To study juvenile growth rates, Secor and Houde will sample the earstone, called the otolith. A slice through the calcium carbonate otolith — about one to three millimeters long —reveals rings like the growth rings of a tree. One ring equals one day's growth, and the first ring — signifying the birth — is only about 20 microns across. Daily rings are only one to five microns wide, and a juvenile typically has over 100 of these rings that researchers must painstakingly count.
Growth rates offer clues about the local habitat conditions, and different sub-estuaries may provide different growth conditions, depending on temperature, salinity, and more. Menhaden growth rates can vary as much as 50 percent across the tributaries of the Chesapeake Bay.
Finally, they'll examine ecosystem-based management: what constitutes an important nursery.
Fishy fluctuations
Fisheries scientists have noticed that fish abundances bounce up and down from year to year, but they don't know if there's a pattern. That's the mystery driving another study by Houde, who with colleague William Connelly, has set out to study the Chesapeake's juvenile anadromous fish — which are born in fresh water, but spend most of their life in the open ocean. These fish, such as striped bass, herrings, and white perch, return to Bay tributaries to spawn.
Fish stocks rise and fall even if a species isn't fished, according to Houde, depending on the success of reproduction in any year. In the Chesapeake, some of the anadromous fish populations can fluctuate by ten- to fiftyfold in the abundance of young that are produced.

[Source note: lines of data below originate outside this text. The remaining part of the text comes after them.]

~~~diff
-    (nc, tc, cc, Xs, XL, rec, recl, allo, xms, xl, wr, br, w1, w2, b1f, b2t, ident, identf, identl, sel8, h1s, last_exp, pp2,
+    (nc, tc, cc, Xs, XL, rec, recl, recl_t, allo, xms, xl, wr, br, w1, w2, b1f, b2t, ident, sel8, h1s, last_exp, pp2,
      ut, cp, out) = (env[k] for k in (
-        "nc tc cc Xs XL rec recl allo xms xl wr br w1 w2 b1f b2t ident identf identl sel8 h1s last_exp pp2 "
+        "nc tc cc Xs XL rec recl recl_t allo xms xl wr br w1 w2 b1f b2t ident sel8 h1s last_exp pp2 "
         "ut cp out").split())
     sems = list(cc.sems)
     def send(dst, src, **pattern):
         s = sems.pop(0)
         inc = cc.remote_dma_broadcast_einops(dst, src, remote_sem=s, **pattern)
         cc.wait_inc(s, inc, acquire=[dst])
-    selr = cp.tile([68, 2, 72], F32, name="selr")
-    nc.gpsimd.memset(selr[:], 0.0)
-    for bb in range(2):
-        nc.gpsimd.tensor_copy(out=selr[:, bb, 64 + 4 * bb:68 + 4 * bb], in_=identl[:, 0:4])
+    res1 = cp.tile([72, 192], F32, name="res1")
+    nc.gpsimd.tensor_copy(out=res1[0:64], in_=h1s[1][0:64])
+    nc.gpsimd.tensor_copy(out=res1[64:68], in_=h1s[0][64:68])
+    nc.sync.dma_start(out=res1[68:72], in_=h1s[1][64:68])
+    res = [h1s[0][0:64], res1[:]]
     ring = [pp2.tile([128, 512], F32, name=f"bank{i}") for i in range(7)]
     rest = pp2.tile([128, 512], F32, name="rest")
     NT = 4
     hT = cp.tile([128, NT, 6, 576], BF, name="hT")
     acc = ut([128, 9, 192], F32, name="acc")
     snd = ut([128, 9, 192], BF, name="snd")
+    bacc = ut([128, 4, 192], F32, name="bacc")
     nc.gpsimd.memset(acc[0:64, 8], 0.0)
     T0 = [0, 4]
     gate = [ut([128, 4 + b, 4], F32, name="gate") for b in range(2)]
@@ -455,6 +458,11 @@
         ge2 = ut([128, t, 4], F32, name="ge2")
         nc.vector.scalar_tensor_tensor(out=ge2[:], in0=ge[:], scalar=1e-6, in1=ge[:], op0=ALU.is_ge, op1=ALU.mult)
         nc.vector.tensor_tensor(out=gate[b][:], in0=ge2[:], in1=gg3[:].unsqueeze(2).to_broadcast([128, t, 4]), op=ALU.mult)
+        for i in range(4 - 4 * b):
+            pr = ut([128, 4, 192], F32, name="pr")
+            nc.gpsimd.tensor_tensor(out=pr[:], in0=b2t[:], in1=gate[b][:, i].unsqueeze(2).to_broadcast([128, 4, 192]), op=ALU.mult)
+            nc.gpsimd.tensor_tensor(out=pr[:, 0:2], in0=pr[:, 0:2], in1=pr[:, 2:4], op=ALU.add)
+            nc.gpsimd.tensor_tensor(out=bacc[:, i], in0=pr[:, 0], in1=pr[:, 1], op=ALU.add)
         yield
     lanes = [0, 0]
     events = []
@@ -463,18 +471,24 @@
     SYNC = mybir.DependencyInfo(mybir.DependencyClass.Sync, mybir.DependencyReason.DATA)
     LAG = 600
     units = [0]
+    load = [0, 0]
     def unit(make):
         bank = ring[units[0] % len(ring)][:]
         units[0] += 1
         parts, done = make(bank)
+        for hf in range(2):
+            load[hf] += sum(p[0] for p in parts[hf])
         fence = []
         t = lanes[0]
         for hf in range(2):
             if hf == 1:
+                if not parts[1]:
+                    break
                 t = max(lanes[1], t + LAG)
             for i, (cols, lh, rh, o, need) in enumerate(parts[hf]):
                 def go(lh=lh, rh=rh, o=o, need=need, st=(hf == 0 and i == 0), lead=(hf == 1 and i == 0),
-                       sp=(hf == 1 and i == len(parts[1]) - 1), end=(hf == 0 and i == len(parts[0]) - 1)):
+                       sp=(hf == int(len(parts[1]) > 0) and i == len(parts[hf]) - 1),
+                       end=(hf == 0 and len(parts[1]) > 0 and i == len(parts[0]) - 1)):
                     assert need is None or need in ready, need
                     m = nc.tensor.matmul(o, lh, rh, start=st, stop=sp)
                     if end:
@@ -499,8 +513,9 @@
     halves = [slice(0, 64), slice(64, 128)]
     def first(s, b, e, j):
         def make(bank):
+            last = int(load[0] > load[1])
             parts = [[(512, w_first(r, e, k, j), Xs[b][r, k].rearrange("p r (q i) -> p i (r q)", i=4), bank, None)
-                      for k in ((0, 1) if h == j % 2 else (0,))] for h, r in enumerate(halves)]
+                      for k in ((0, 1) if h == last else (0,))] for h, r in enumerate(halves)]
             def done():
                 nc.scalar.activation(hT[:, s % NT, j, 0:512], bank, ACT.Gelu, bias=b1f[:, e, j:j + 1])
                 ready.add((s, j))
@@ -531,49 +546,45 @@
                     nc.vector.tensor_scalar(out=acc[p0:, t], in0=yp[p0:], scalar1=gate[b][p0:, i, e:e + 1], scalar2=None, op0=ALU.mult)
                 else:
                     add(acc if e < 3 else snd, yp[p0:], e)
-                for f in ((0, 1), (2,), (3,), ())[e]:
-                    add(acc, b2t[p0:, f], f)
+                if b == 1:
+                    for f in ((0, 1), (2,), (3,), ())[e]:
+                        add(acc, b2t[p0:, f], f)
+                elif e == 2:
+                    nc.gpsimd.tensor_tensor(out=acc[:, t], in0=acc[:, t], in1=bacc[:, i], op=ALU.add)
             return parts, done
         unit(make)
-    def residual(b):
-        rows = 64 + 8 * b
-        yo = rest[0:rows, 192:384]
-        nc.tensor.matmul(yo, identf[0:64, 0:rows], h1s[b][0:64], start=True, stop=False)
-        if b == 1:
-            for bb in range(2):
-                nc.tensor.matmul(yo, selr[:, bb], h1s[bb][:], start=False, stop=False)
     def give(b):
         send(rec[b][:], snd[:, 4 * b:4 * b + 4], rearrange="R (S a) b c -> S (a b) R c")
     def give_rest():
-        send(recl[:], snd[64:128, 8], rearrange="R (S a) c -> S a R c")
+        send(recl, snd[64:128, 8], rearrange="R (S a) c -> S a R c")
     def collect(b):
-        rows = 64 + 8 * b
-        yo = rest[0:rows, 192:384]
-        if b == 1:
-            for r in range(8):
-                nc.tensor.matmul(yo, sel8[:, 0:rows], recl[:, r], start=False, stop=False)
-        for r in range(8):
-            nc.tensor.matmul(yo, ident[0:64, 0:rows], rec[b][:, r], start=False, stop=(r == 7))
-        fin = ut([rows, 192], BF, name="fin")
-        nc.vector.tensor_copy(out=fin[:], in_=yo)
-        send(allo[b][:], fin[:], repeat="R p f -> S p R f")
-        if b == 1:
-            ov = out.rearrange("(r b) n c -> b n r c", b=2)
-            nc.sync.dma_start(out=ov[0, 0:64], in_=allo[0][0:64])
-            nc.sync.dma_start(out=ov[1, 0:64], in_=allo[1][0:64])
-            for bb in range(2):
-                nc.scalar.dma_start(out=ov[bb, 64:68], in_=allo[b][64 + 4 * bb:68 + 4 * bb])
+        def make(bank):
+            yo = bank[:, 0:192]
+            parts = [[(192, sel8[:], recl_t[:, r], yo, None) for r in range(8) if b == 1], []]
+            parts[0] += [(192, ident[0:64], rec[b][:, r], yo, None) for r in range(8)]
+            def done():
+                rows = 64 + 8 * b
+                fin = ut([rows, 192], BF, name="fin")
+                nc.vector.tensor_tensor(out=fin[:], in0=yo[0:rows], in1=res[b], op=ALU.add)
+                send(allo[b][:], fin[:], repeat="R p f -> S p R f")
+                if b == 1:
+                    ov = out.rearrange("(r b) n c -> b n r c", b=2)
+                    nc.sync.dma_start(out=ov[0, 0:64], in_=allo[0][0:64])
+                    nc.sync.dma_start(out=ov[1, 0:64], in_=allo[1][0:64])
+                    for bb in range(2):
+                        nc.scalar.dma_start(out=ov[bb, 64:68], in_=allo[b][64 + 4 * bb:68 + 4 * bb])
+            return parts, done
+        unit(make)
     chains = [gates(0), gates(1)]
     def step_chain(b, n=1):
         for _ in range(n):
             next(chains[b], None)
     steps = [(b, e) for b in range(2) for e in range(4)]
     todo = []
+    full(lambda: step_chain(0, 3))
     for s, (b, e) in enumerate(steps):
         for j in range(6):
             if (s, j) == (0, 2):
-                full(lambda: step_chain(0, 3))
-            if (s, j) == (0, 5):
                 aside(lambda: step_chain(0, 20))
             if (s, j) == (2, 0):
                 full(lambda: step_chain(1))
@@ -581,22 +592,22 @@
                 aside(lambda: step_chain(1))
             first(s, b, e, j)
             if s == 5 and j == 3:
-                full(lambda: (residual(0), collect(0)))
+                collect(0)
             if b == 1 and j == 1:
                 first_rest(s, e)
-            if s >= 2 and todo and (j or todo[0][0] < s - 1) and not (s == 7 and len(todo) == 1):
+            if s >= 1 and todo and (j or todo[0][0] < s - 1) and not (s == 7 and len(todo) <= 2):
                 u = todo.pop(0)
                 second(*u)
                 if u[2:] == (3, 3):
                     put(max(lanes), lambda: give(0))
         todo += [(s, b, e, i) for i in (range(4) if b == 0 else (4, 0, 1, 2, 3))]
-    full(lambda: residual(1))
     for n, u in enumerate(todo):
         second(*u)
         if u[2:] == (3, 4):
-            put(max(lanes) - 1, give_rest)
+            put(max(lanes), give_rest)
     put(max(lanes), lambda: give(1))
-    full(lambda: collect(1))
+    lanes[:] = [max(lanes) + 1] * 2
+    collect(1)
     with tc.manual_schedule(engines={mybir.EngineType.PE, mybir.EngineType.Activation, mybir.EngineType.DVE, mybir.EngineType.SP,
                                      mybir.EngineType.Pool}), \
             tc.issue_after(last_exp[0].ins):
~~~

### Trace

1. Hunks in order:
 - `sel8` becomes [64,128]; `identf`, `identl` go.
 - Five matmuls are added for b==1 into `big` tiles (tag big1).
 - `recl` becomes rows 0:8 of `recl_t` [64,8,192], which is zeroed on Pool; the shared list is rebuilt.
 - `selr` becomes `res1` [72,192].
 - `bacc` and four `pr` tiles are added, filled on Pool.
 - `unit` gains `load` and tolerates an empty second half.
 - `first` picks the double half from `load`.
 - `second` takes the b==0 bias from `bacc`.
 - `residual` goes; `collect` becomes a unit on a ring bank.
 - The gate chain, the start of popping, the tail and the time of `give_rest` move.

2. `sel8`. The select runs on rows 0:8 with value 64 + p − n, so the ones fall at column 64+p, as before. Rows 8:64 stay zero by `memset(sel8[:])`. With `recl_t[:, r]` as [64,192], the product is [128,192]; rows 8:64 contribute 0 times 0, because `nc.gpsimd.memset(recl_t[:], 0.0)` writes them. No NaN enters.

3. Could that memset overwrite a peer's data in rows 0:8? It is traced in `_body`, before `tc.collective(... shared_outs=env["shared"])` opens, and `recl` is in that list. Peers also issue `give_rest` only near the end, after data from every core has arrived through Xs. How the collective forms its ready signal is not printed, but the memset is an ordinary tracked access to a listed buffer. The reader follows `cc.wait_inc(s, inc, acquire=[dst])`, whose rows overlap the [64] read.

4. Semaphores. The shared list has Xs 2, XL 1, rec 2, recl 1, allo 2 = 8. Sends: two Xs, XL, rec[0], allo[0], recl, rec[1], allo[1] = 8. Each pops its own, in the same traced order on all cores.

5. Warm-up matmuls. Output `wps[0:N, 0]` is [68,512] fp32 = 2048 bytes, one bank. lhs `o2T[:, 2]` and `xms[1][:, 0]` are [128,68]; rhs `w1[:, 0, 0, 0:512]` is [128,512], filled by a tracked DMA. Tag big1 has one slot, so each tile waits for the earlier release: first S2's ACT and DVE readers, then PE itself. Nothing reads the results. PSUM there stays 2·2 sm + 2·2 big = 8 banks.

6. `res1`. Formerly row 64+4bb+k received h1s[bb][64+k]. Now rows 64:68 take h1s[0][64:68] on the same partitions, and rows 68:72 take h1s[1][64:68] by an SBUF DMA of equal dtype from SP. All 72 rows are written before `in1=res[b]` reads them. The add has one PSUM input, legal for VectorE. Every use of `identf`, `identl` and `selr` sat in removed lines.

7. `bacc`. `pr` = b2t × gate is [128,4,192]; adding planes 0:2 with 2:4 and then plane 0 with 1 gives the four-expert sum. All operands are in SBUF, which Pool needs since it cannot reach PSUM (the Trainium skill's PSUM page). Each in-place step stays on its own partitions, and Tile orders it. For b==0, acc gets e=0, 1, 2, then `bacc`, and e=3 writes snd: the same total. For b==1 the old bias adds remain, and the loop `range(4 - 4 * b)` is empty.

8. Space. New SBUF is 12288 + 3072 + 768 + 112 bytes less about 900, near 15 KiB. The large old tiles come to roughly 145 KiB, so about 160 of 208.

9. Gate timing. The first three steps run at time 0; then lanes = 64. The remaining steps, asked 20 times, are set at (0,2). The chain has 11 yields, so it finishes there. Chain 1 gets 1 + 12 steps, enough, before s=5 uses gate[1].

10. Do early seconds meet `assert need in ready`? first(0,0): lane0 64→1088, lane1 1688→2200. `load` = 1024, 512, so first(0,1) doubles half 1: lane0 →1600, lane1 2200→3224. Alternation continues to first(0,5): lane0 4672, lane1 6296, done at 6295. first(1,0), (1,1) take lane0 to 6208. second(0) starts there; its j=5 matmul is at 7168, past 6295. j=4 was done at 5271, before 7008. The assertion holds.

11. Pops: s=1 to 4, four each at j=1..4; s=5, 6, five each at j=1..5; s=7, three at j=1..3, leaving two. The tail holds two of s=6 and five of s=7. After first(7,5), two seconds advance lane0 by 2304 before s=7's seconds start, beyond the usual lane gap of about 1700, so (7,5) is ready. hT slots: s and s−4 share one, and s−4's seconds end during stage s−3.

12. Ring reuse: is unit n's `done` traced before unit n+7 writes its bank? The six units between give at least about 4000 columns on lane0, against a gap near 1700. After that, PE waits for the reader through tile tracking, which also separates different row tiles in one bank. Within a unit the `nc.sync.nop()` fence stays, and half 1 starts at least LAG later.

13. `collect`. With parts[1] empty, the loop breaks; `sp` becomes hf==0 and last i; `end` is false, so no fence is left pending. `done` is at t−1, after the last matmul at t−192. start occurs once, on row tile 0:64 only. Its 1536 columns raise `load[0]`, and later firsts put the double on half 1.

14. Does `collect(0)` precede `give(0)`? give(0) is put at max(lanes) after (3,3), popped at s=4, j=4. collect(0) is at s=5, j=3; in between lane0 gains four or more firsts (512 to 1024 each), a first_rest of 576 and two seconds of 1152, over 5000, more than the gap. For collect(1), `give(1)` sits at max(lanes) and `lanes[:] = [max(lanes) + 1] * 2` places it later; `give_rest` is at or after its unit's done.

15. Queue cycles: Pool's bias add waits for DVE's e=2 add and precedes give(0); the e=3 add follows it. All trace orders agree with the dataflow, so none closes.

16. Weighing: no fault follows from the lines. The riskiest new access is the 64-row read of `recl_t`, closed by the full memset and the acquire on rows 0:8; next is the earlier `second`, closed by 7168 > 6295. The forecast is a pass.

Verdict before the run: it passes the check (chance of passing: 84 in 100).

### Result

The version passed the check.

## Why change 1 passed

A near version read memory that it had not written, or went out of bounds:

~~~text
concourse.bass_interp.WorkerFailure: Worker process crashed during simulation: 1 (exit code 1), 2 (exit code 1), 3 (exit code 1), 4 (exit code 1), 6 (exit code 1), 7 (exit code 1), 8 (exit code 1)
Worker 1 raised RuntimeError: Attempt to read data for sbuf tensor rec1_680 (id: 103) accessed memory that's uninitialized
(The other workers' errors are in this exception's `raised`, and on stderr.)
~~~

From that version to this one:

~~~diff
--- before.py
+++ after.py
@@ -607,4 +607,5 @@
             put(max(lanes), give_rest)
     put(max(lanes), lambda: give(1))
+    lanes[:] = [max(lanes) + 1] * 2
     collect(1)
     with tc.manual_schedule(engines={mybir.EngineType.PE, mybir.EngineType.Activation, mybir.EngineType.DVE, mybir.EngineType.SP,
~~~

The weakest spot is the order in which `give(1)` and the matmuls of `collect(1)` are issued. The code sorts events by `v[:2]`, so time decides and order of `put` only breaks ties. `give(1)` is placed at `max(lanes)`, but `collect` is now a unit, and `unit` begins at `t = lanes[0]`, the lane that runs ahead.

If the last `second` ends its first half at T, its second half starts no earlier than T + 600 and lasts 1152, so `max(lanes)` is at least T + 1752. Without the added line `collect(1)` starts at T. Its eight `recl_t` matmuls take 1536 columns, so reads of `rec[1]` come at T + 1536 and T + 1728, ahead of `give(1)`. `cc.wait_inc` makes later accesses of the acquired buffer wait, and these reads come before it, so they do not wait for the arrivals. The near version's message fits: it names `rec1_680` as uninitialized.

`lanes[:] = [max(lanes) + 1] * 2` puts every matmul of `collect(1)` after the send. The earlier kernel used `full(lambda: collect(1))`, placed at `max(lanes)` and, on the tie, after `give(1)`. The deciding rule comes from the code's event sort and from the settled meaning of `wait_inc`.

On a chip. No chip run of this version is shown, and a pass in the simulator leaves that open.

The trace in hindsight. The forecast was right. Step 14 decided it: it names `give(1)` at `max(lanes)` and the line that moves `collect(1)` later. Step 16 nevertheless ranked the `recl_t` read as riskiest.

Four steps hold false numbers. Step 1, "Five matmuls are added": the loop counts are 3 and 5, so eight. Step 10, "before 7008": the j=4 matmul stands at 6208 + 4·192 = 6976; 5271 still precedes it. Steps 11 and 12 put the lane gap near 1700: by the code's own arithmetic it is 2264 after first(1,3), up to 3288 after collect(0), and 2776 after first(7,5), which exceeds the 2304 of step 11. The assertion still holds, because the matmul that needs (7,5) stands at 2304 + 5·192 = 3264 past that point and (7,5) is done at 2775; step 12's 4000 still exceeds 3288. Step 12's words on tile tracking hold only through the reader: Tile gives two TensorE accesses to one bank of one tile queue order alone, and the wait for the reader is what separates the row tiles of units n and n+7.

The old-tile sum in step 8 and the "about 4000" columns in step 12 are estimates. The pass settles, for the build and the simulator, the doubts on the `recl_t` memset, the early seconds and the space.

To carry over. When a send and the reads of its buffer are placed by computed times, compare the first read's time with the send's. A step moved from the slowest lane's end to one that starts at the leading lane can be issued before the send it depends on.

For many anadromous fishes, such as striped bass, the strength of their 'year class' (fish hatched in a given year) is determined in the early life stages, sometimes in the first month of life.
Houde and Connelly will investigate population patterns for these juvenile anadromous fish, examining differences in reproductive success among species and among Bay tributaries. Since these less-than-year-old fish are not harvested on a large scale, the explanation has to be an environmental impact on reproductive success. Their answers, they hope, will help inform managers on the status of tributary systems.
To dig deeper, they'll analyze Chesapeake Bay Program monitoring surveys and historic Maryland DNR data sets, searching for patterns as fish abundances rise and fall.
"We proposed to undertake a relatively comprehensive study looking back at the 60-year data set to understand what the causes were, and understand how things like temperature affect reproductive success," says Houde, who'll investigate temperature, salinity patterns, and freshwater flow. In the spring, high freshwater flow often means higher zooplankton and plankton production, which supports fish production.
"You have to have the right combination of flow, temperature, and food at the right times," says Houde, whose team will see if those criteria are similar for every species. Eventually, they would like to develop forecasting models to look at flow, temperature, and plankton production and be able to predict the abundance for species such as juvenile striped bass.
Challenges ahead
To complete their research, Secor and Houde must overcome bumps in the road. Last year, the Fisheries Science Program awarded funding to both studies, but there wasn't a call for studies to fund this year. Both say they need to find another funding source to be able to wrap up their studies.
In addition, fisheries scientists everywhere will be looking ahead to how fish populations will be affected as the environment changes — which seem to be imminent. "The fisheries challenge will be to understand how these populations of fish are resilient to absorbing future changes and shock, like climate change," Secor says.